呻吟語 / 内篇・談道・惟だ中道のみ名無し
惟平脈無病,七表、八裡、九道,皆病名也;惟中道無名,五常、百行、萬善,皆偏名也。
新字:惟平脈無病,七表、八裡、九道,皆病名也;惟中道無名,五常、百行、万善,皆偏名也。
書き下し
惟だ平脈のみ病無し。七表・八裡・九道は、皆な病の名なり。惟だ中道のみ名無し。五常・百行・萬善は、皆な偏の名なり。
現代語訳
平らかな脈だけが病ではありません。七表、八裏、九道と呼ばれる脈は、みな病の名です。中道だけが名を持ちません。

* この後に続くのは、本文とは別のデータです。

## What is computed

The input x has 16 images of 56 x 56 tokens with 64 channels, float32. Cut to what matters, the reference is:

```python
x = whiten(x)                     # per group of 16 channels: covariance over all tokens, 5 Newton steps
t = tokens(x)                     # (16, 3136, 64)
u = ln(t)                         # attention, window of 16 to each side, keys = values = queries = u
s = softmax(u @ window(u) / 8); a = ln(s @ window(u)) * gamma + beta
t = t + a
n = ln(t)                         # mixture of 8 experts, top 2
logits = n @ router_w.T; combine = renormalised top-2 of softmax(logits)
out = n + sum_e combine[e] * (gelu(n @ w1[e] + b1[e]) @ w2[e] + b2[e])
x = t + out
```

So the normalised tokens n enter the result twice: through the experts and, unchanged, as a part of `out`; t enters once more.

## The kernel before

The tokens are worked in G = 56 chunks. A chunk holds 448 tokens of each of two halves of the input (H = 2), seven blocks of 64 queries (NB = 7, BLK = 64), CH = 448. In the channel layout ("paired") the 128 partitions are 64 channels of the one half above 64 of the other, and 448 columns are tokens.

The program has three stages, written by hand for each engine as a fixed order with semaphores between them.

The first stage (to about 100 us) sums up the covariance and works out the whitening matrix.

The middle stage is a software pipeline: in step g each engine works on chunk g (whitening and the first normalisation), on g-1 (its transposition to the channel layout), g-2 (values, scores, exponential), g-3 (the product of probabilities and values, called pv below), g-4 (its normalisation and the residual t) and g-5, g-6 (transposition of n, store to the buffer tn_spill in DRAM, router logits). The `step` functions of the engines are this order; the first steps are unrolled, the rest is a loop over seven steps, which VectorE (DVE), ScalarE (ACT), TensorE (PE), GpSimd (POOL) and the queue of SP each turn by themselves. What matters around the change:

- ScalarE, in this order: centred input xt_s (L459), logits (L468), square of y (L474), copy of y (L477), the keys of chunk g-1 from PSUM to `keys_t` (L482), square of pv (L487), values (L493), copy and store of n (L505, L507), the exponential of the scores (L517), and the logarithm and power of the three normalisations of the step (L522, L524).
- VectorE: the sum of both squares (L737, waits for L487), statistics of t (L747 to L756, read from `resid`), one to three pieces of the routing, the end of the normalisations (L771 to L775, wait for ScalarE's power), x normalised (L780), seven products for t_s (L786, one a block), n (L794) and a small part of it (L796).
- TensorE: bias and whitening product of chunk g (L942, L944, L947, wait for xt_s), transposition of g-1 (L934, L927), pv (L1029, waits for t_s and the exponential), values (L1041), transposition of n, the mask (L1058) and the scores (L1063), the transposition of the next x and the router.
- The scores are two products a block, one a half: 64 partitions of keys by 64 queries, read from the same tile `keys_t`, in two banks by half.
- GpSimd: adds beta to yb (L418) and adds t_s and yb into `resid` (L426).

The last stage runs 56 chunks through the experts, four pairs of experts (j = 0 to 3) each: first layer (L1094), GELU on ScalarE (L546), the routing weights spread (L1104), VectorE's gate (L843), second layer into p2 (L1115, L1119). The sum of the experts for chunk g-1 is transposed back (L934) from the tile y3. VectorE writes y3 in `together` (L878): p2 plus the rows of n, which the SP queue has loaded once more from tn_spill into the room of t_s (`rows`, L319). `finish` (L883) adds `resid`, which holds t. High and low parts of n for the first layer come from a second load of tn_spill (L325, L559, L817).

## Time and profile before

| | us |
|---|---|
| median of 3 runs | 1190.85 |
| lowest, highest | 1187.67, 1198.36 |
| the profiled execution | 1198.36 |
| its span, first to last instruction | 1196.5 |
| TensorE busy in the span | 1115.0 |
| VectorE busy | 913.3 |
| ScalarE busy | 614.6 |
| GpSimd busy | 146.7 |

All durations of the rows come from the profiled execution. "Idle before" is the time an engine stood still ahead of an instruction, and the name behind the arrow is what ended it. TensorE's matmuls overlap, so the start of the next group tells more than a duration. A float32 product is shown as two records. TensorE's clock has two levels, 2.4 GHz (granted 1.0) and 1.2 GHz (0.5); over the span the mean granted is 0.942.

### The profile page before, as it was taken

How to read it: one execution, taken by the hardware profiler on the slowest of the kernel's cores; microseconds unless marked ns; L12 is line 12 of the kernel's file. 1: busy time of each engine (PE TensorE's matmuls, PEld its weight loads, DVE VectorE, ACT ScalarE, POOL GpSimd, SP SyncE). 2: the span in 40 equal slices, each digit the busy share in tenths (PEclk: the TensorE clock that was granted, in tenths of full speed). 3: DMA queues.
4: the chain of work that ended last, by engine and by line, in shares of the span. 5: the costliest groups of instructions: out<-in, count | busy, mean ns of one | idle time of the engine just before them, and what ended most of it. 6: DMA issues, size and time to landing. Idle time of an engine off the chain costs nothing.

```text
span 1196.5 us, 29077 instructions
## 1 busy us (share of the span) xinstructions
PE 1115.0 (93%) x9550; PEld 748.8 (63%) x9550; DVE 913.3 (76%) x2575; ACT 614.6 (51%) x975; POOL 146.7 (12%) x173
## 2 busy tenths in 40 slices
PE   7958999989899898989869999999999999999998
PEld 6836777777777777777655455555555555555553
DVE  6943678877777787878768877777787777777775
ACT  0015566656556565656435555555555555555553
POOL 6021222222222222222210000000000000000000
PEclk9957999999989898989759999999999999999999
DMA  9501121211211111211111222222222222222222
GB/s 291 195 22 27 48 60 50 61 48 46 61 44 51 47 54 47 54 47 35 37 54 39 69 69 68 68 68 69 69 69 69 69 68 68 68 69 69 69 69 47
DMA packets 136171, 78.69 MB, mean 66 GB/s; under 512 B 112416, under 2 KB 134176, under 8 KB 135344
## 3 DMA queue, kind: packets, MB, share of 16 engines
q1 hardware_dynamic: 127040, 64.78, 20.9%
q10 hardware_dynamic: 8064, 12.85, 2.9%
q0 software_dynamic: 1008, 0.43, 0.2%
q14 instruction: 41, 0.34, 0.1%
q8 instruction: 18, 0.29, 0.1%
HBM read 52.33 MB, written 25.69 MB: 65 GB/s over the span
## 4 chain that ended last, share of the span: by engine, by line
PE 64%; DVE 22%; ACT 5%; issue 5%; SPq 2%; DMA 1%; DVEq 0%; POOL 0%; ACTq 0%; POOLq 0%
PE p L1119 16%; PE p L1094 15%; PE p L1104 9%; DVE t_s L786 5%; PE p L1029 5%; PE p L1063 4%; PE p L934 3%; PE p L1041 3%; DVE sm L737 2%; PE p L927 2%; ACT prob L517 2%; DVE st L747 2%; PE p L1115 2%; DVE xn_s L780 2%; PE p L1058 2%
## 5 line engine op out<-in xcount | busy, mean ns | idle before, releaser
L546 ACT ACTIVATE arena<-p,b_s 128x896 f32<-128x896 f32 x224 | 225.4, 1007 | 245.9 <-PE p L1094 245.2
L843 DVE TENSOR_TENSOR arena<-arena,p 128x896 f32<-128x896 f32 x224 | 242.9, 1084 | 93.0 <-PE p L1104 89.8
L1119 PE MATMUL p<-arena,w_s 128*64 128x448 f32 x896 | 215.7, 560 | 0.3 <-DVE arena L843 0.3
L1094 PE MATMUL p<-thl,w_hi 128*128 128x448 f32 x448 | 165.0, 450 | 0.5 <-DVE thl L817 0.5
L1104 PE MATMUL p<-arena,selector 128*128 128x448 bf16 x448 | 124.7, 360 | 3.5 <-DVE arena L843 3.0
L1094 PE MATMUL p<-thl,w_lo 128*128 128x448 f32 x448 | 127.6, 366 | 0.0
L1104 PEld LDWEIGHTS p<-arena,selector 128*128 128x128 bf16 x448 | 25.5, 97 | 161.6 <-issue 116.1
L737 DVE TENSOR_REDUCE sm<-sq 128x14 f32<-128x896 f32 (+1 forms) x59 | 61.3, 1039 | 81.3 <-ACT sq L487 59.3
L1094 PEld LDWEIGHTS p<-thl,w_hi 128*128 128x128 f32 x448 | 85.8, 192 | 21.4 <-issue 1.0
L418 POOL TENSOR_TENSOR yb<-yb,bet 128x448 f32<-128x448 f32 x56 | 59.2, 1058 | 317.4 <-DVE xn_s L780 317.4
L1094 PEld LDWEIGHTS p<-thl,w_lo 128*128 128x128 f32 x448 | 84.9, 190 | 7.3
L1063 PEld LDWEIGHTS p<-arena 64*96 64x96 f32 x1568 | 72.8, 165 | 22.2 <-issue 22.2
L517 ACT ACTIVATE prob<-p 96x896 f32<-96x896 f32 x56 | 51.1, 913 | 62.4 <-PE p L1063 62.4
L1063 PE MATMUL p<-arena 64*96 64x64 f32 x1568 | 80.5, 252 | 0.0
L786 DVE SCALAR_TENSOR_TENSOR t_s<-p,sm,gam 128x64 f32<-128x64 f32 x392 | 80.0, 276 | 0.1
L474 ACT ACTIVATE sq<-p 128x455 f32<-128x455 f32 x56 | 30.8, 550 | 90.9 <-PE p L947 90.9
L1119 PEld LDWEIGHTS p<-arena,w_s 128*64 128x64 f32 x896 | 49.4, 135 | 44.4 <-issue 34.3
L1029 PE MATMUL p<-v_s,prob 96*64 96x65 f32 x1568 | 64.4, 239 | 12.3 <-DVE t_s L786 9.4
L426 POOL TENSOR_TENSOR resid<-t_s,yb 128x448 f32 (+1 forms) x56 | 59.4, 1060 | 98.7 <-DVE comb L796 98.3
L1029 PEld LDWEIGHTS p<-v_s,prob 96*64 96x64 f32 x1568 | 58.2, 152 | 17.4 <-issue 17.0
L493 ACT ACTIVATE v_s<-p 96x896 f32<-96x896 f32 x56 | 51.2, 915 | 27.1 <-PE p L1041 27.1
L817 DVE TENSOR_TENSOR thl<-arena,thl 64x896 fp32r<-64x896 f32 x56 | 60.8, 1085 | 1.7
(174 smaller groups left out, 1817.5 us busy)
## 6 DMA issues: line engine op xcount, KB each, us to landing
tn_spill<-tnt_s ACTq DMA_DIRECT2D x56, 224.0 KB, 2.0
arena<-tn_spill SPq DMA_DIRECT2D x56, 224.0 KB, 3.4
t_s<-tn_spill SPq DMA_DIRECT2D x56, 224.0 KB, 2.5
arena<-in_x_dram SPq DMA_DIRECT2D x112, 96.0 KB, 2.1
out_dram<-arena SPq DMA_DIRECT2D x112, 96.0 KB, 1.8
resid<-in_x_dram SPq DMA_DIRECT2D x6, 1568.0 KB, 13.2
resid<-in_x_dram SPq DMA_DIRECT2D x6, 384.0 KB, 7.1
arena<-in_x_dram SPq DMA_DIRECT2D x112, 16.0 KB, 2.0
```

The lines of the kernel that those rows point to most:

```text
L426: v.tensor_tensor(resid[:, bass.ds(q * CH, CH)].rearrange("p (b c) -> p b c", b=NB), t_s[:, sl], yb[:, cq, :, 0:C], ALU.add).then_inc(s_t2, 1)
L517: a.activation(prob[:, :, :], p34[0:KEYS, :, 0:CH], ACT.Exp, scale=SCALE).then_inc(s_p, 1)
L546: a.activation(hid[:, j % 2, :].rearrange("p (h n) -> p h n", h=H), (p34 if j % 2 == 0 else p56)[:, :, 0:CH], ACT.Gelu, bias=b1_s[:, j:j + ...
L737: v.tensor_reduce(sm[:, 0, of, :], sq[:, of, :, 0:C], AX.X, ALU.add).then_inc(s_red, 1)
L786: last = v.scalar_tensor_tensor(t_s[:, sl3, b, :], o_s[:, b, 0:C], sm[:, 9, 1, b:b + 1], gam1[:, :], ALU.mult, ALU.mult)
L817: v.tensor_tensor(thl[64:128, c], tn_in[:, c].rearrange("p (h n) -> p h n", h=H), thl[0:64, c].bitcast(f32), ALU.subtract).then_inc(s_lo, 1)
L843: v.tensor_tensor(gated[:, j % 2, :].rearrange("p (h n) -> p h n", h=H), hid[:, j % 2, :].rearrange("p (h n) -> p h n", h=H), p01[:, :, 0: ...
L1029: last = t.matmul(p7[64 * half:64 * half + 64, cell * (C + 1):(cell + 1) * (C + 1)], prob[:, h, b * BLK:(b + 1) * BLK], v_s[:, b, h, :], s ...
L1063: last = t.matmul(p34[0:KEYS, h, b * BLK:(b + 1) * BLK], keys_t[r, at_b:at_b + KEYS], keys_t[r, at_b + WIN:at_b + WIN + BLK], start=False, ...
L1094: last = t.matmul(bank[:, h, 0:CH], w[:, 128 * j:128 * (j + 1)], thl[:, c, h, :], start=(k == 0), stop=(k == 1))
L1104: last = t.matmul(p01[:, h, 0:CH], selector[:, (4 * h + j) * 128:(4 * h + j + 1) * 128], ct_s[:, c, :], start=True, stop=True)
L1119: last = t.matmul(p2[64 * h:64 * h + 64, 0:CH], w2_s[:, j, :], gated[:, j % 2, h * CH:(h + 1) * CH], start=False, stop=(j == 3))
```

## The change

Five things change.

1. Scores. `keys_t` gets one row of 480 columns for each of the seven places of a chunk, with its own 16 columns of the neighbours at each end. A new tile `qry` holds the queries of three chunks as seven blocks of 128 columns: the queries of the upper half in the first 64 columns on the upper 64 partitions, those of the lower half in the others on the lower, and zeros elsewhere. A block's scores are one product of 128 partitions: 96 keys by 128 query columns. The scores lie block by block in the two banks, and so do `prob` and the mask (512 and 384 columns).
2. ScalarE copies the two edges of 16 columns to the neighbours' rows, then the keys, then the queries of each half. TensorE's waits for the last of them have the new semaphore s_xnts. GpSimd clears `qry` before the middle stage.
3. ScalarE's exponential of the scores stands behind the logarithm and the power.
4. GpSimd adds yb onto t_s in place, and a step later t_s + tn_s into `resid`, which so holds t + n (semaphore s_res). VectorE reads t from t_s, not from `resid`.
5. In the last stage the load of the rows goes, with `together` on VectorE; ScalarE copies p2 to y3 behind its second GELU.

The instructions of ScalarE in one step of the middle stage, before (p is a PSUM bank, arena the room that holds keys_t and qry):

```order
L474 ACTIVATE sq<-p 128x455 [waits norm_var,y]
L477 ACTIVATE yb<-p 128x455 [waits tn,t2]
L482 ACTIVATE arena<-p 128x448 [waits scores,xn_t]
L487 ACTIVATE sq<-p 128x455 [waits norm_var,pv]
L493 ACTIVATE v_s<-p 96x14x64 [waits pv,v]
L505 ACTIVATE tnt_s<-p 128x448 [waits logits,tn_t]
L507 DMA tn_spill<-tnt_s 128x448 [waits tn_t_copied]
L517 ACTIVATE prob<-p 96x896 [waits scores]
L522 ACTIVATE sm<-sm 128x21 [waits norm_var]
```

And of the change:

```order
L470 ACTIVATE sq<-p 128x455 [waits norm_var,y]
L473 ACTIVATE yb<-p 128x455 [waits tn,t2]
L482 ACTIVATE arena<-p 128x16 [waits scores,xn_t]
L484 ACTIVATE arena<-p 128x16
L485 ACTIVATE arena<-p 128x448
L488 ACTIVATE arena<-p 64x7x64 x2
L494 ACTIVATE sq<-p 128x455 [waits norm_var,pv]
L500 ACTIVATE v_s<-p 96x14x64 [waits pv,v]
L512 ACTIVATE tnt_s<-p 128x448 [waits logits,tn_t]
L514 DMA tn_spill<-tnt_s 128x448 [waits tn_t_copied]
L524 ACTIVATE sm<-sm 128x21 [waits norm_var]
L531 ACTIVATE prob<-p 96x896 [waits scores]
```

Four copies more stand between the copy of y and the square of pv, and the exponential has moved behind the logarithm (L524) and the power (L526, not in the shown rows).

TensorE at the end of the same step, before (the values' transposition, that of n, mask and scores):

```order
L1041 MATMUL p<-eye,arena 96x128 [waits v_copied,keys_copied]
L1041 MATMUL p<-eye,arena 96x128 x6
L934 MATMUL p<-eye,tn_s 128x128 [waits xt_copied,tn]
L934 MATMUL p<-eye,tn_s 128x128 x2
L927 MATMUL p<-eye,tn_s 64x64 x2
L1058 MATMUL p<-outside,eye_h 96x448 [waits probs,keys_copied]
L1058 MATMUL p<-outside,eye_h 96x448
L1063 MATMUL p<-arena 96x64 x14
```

五常も百行も万善も、みな偏りの名です。
解説
脈診の用語を借りた、鮮やかな一段です。健康な脈にだけ名前が無く、名がつくものはすべて病である。同じように、中道にだけ名が無く、仁だの義だのと名のつくものはすべて偏りの名だと言います。徳目を並べて覚えることに慣れた読者には、足元がぐらつく指摘でしょう。名前がつくということは、そこだけが目立っているということ。つり合いが取れているものは、名を必要としないのです。